S.M. El-Darier , 2002. Allelopathic Effects of Eucalyptus rostrata on Growth, Nutrient Uptake and Metabolite Accumulation of Vicia faba L. and Zea mays L.. Pakistan Journal of Biological Sciences, 5: 6-11.

DOI: 10.3923/pjbs.2002.6.11

URL: https://scialert.net/abstract/?doi=pjbs.2002.6.11

Introduction

The interaction of plants through chemical signals ‘allelopathy’ has many possible agricultural and ecological applications (Nelson, 1996). The interest in diversifying farm income and reducing environmental impacts on agriculture has led to the development of alley cropping systems in many districts in the Nile Valley and some irrigated areas in the north western desert of Egypt. Similar to these types of production systems, trees and or shrubs are established in hedge rows on crop land with agronomic crops, young fruit trees or pasture grasses cultivated in the alleys (Jose and Gillespie, 1998). The crops most often planted in these regions include maize (Zea mays L.), broad bean (Vicia faba L.), wheat (Triticum spp.), barley (Hordeum vulgare L.), berseem (Trifolium alexandrinum L.), potato (Solanum tuberosum L.), tomato (Lycopersicon esculentum Mill.) and other vegetables combined with trees such as Eucalyptus spp., Casuarina spp., Salix spp., Morus spp., Date palm and others. The Eucalyptus species are considered the most notorious of allelopathic trees causing understory suppression specially in dry climates and when water is scarce (rainfall<400mm) (May and Ash, 1990; Thor, 1997). Debris from the tree pruning and litter reduces agricultural yields, whereas the leaves are unpalatable and possibly allelopathic to pasture growth (Anderson, 1990). Several studies (Alexander, 1989; Kohli et al., 1988; Moore, 1997; Paulino et al., 1987) revealed that large areas of the ground surface beneath the Eucalyptus remains completely bare and ground vegetation is very limited in extent, tending to be concentrated in wetter hollows. Evidences were obtained about the progressive degradation of the soil under Eucalyptus through the increase of cation exchange capacity (CEC) and the decrease in both pH and base saturation (Alexander, 1989).
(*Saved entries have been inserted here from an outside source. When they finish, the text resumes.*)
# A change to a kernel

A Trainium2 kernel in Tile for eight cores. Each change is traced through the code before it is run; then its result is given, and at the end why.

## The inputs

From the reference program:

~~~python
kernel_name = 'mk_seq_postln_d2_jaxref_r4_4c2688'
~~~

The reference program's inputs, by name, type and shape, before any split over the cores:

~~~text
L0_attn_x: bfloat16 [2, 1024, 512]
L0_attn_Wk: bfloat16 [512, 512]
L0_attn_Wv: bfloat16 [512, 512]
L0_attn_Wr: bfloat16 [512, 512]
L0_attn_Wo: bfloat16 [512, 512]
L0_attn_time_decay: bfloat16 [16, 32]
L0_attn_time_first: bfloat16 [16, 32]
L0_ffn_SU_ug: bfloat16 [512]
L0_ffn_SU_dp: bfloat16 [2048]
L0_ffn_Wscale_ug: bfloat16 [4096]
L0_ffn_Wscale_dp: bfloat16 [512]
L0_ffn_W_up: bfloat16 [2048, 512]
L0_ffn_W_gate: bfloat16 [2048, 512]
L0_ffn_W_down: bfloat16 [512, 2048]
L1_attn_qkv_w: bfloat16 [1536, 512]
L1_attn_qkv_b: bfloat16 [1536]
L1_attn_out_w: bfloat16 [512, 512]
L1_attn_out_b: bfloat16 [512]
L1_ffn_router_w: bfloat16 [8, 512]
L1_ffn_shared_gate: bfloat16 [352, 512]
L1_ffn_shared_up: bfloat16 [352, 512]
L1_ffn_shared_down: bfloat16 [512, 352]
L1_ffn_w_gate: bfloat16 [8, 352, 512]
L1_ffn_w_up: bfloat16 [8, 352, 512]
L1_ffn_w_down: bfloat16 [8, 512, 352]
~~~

The most affected crops in terms of production in the study area are Vicia faba and Zea mays (personal communication with some indigenous farmers and visual field observations) which may be due to multiple habitat factors such as poor tillage, intensive and mixed agriculture, quality of irrigation water, past crop residues and harmful effects of neighbouring plants. The main objectives of the current work are: 1) analyzing the range of the allelopathic effects exerted by Eucalyptus rostrata on some biochemical and physiological processes of broad bean and maize and 2) to discuss the difference in tolerance of the two species to allelopathy.

Materials and Methods

Field site: The field site of the present study includes areas of 5 feddans (460 x 460 m2) surrounded from all sides by two rows of Eucalyptus trees. Between the two rows, an irrigation canal was entrenched. This canal became as a continuous source of Eucalyptus leaf-litter extracts affecting the entire farm, besides the direct effect of Eucalyptus leaf litter falling on the ground.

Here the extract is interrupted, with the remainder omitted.